Start of Material for the task
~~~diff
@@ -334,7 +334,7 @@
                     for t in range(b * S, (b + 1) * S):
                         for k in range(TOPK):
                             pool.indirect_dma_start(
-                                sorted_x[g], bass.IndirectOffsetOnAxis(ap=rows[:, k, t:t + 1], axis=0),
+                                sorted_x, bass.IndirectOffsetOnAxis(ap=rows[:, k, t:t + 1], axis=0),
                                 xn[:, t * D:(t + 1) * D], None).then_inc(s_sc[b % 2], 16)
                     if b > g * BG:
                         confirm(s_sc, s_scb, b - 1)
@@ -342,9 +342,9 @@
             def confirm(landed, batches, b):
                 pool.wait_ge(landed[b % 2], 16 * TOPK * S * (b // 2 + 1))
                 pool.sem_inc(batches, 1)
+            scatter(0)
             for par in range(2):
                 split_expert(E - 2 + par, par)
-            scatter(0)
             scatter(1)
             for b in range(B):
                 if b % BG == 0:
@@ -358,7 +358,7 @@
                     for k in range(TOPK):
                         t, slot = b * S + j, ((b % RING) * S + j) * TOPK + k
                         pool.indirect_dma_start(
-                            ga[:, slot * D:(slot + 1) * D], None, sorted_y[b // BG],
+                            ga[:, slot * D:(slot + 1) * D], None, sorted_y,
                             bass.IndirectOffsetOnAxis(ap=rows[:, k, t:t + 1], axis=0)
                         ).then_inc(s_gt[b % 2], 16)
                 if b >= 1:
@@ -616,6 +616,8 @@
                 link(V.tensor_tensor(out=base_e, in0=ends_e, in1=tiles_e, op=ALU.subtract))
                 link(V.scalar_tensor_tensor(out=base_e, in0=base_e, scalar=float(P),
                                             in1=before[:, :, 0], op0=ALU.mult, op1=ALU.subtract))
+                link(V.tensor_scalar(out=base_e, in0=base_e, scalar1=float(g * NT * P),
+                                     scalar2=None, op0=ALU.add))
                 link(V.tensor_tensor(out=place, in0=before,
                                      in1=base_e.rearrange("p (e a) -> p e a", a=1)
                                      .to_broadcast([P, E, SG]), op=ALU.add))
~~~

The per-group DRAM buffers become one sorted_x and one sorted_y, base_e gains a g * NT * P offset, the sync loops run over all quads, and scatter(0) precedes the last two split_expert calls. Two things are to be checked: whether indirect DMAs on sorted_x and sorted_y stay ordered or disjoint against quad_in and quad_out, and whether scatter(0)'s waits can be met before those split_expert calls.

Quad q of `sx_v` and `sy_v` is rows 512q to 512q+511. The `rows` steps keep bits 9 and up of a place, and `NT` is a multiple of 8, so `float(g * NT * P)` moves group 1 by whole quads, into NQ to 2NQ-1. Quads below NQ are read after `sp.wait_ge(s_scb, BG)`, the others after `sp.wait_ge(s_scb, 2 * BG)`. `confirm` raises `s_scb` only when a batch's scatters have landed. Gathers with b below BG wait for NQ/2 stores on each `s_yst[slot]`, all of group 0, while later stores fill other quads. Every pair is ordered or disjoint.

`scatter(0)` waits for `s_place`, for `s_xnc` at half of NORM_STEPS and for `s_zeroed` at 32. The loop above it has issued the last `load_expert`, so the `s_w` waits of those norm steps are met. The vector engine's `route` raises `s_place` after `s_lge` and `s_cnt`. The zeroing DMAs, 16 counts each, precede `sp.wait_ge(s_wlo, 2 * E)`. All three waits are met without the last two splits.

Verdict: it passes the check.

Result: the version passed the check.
End of Material for the task
◆ Work task:
Could I ask you to return the records exactly and in full?

◆ Answer box:
~~~diff
@@ -334,7 +334,7 @@
                     for t in range(b * S, (b + 1) * S):
                         for k in range(TOPK):
                             pool.indirect_dma_start(
-                                sorted_x[g], bass.IndirectOffsetOnAxis(ap=rows[:, k, t:t + 1], axis=0),
+                                sorted_x, bass.IndirectOffsetOnAxis(ap=rows[:, k, t:t + 1], axis=0),
                                 xn[:, t * D:(t + 1) * D], None).then_inc(s_sc[b % 2], 16)
                     if b > g * BG:
                         confirm(s_sc, s_scb, b - 1)
@@ -342,9 +342,9 @@
             def confirm(landed, batches, b):
                 pool.wait_ge(landed[b % 2], 16 * TOPK * S * (b // 2 + 1))
                 pool.sem_inc(batches, 1)
+            scatter(0)
             for par in range(2):
                 split_expert(E - 2 + par, par)
-            scatter(0)
             scatter(1)
             for b in range(B):
                 if b % BG == 0:
@@ -358,7 +358,7 @@
                     for k in range(TOPK):
                         t, slot = b * S + j, ((b % RING) * S + j) * TOPK + k
                         pool.indirect_dma_start(
-                            ga[:, slot * D:(slot + 1) * D], None, sorted_y[b // BG],
+                            ga[:, slot * D:(slot + 1) * D], None, sorted_y,
                             bass.IndirectOffsetOnAxis(ap=rows[:, k, t:t + 1], axis=0)
                         ).then_inc(s_gt[b % 2], 16)
                 if b >= 1:
@@ -616,6 +616,8 @@
                 link(V.tensor_tensor(out=base_e, in0=ends_e, in1=tiles_e, op=ALU.subtract))
                 link(V.scalar_tensor_tensor(out=base_e, in0=base_e, scalar=float(P),
                                             in1=before[:, :, 0], op0=ALU.mult, op1=ALU.subtract))
+                link(V.tensor_scalar(out=base_e, in0=base_e, scalar1=float(g * NT * P),
+                                     scalar2=None, op0=ALU.add))
                 link(V.tensor_tensor(out=place, in0=before,
                                      in1=base_e.rearrange("p (e a) -> p e a", a=1)
                                      .to_broadcast([P, E, SG]), op=ALU.add))
~~~

The per-group DRAM buffers become one sorted_x and one sorted_y, base_e gains a g * NT * P offset, the sync loops run over all quads, and scatter(0) precedes the last two split_expert calls. Two things are to be checked: whether indirect DMAs on sorted_x and sorted_y stay ordered or disjoint against quad_in and quad_out, and whether scatter(0)'s waits can be met before those split_expert calls.

Quad q of `sx_v` and `sy_v` is rows 512q to 512q+511. The `rows` steps keep bits 9 and up of a place, and `NT` is a multiple of 8, so `float(g * NT * P)` moves group 1 by whole quads, into NQ to 2NQ-1. Quads below NQ are read after `sp.wait_ge(s_scb, BG)`, the others after `sp.wait_ge(s_scb, 2 * BG)`. `confirm` raises `s_scb` only when a batch's scatters have landed. Gathers with b below BG wait for NQ/2 stores on each `s_yst[slot]`, all of group 0, while later stores fill other quads. Every pair is ordered or disjoint.

`scatter(0)` waits for `s_place`, for `s_xnc` at half of NORM_STEPS and for `s_zeroed` at 32. The loop above it has issued the last `load_expert`, so the `s_w` waits of those norm steps are met. The vector engine's `route` raises `s_place` after `s_lge` and `s_cnt`. The zeroing DMAs, 16 counts each, precede `sp.wait_ge(s_wlo, 2 * E)`. All three waits are met without the last two splits.

Verdict: it passes the check.

Result: the version passed the check.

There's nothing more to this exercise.